The Ink Stained Wretch

The Ink Stained Wretch

Share this post

The Ink Stained Wretch
The Ink Stained Wretch
The Ink Stained Wretch #191 6/25/25

The Ink Stained Wretch #191 6/25/25

Coconuts, Copyright Ghouls, Tarantino, and Some Sneak Peeks!

Tom Richmond's avatar
Tom Richmond
Jun 25, 2025
∙ Paid
23

Share this post

The Ink Stained Wretch
The Ink Stained Wretch
The Ink Stained Wretch #191 6/25/25
2
Share

Here we go with another of the malodorous, miserable, and morose piles of malarky that are these newsletters! This week's sketch is very animated, we tell the story of a fight with copyright ghouls, revisit the Tarantino story in a new book, and share some illustration sneak peeks...on with the 'Wretch!

Sketch o'the Week: Terry Gilliam!

Here's the last of our "Monty Python's Flying Circus" series, the lone American of the troupe Terry Gilliam!

Gilliam was born right here in Minneapolis, Minnesota, so we get to claim him as "one of us", although he and his family moved to Los Angeles when he was 12 in 1952. You don't survive twelve winters in Minnesota without it being frozen into your DNA.

There is a huge MAD Magazine connection with Gilliam and his eventual work with Monty Python. Gilliam started out as an animator and strip cartoonist, and was heavily influenced by the early Harvey Kurtzman MAD magazines. Gilliam would eventually work with Kurtzman as one of his assistants at HELP! magazine. HELP! was, of course, the longest running of the publication projects Kurtzman worked on post MAD/EC. Gilliam worked on the magazine and contributed some of the "fumetti" strips the magazine was known for. These were comic stories using photos rather than drawn panels. One of the fumettos he designed was called "Christopher's Punctured Romance", written by David Crossley, and which featured a little known up and coming comedian named John Cleese. This is where Gilliam first met Cleese. When HELP! folded, Gilliam moved to England where he did animation for the children's TV show "Do Not Adjust Your Set", which featured future Pythons Eric Idle, Terry Jone and Michael Palin.

So, we can thank Harvey Kurtzman and MAD for Terry Gilliam's being part of Monty Python!

After Python Gilliam went on to become a well respected film director with movies like Time Bandits (1981), Brazil (1985), The Adventures of Baron Munchausen (1988), The Fisher King (1991), 12 Monkeys (1995), and Fear and Loathing in Las Vegas (1998).

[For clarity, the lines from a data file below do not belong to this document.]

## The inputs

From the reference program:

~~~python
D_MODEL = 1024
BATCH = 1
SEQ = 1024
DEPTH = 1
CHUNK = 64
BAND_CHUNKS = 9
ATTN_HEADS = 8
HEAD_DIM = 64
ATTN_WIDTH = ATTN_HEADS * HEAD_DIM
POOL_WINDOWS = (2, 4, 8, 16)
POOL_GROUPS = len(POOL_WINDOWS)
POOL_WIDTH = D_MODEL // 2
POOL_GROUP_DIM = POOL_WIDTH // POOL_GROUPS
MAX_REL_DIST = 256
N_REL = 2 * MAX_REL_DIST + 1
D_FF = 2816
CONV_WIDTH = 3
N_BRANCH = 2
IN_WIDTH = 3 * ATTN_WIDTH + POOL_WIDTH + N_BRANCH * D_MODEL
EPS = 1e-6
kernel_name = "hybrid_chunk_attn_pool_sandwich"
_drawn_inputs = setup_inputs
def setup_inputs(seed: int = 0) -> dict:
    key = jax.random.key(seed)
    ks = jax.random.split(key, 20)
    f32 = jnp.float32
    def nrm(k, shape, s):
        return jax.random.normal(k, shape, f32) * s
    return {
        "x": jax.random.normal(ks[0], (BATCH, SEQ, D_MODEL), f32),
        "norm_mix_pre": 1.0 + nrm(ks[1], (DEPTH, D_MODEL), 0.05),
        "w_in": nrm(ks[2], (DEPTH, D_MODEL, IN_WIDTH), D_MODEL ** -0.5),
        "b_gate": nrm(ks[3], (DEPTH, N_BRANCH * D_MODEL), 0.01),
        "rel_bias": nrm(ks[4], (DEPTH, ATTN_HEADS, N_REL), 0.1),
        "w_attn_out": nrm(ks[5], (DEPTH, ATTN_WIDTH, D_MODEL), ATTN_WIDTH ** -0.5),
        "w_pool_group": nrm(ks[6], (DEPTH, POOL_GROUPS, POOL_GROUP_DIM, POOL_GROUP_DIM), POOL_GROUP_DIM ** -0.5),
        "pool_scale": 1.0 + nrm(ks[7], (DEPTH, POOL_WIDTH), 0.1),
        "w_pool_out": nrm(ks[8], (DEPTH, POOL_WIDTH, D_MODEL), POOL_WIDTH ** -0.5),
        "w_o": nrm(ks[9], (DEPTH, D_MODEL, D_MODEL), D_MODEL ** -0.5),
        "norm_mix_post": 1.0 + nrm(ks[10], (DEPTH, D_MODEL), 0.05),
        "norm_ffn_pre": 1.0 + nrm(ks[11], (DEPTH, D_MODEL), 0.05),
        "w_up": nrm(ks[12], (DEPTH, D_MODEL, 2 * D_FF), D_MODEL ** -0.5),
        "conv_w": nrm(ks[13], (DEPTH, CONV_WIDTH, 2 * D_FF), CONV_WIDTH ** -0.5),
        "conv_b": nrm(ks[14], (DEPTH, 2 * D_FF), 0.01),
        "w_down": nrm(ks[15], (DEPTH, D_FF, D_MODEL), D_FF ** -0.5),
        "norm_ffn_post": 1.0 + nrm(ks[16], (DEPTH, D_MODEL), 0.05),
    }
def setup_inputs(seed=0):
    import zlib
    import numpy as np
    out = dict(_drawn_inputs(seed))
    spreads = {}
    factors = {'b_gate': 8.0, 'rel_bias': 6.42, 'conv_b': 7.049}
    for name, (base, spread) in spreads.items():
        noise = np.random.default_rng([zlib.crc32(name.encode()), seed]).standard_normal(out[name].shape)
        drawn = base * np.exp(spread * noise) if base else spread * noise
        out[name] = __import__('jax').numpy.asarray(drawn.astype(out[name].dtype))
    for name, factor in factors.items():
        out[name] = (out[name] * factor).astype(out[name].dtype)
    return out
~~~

You lucky Premium Subscribers get to watch me draw this sketch in this week's exclusive video! Scroll down to the bottom of this post to be thoroughly bored!

Copyright Fight!

I've had some people ask me if I will post the photoreferences I use for doing my "sketch o'the week" or other work, because they feel that seeing the pictures I worked from would help them developing their own work.

I don't do that (anymore) for a very specific reason.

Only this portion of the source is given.